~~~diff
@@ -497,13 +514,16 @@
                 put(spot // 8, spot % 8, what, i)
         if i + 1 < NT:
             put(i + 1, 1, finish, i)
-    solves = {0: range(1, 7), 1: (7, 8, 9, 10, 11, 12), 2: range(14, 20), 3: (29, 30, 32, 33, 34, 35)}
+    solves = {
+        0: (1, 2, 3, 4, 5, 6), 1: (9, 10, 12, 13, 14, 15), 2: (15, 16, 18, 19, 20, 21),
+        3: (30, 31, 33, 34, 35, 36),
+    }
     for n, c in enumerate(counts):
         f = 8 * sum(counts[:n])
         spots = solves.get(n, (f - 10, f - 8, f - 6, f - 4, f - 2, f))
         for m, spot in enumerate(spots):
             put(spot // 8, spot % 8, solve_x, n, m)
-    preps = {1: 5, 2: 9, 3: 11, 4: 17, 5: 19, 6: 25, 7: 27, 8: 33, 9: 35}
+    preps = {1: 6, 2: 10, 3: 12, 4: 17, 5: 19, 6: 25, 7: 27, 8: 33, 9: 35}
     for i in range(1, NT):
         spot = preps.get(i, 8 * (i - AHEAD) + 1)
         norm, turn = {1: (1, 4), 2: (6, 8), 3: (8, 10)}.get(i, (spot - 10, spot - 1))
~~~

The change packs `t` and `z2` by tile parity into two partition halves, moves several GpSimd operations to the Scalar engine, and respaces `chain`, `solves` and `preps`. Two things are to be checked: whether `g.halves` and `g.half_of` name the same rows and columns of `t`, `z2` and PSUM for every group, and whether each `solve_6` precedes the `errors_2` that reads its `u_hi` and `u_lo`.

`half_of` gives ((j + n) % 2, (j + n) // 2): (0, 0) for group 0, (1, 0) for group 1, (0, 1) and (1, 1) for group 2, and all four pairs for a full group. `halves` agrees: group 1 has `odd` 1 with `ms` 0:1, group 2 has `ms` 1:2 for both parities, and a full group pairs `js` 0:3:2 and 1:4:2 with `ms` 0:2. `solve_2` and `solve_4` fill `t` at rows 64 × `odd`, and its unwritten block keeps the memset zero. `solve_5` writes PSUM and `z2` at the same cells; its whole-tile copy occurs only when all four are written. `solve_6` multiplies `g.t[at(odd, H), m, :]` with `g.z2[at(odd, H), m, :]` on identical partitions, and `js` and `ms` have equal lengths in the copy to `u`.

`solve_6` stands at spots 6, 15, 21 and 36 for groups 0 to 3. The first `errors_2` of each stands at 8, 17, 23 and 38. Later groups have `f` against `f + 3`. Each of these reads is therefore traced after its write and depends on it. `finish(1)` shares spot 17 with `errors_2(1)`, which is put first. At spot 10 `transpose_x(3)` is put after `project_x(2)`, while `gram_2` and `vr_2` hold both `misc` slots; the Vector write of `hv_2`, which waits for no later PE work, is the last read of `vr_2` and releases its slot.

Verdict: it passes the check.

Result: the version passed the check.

§ §

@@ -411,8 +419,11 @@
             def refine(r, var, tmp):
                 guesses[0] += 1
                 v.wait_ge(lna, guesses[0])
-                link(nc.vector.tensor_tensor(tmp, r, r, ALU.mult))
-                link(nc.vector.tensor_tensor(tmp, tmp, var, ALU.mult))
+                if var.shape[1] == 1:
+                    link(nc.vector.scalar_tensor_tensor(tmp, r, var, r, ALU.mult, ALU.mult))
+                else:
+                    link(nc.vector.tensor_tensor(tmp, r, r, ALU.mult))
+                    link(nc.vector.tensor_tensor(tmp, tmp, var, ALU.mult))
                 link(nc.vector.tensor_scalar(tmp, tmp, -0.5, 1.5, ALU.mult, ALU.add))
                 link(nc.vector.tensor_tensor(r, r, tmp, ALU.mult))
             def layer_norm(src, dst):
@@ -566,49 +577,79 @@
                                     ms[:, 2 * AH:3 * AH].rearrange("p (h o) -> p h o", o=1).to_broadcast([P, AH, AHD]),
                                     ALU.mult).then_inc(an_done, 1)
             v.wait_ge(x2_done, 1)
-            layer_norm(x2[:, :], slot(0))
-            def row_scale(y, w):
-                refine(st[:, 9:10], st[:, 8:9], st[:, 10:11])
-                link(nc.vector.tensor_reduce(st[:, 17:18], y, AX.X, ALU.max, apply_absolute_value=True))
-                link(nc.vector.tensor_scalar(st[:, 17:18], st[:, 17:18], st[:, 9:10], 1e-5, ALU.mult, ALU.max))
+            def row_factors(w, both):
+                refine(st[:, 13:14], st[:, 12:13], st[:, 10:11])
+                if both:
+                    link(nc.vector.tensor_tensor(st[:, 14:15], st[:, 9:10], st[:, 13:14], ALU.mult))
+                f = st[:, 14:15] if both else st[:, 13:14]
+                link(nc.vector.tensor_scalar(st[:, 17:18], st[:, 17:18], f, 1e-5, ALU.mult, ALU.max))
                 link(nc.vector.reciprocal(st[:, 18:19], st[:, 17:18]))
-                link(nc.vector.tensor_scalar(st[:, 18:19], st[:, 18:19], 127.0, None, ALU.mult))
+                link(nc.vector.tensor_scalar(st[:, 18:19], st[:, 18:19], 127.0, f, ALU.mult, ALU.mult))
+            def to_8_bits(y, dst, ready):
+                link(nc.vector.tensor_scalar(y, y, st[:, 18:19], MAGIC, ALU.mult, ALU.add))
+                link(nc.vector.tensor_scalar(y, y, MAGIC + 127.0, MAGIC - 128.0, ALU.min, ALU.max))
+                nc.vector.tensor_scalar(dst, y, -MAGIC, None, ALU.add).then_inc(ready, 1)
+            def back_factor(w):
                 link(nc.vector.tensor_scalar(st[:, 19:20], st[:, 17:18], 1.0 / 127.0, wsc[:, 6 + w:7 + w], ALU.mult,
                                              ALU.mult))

§ §

> Work instruction:
The answer must consist of every line from the listing above that includes the word "with".

> Response for this exercise:
`half_of` gives ((j + n) % 2, (j + n) // 2): (0, 0) for group 0, (1, 0) for group 1, (0, 1) and (1, 1) for group 2, and all four pairs for a full group. `halves` agrees: group 1 has `odd` 1 with `ms` 0:1, group 2 has `ms` 1:2 for both parities, and a full group pairs `js` 0:3:2 and 1:4:2 with `ms` 0:2. `solve_2` and `solve_4` fill `t` at rows 64 × `odd`, and its unwritten block keeps the memset zero. `solve_5` writes PSUM and `z2` at the same cells; its whole-tile copy occurs only when all four are written. `solve_6` multiplies `g.t[at(odd, H), m, :]` with `g.z2[at(odd, H), m, :]` on identical partitions, and `js` and `ms` have equal lengths in the copy to `u`.
`solve_6` stands at spots 6, 15, 21 and 36 for groups 0 to 3. The first `errors_2` of each stands at 8, 17, 23 and 38. Later groups have `f` against `f + 3`. Each of these reads is therefore traced after its write and depends on it. `finish(1)` shares spot 17 with `errors_2(1)`, which is put first. At spot 10 `transpose_x(3)` is put after `project_x(2)`, while `gram_2` and `vr_2` hold both `misc` slots; the Vector write of `hv_2`, which waits for no later PE work, is the last read of `vr_2` and releases its slot.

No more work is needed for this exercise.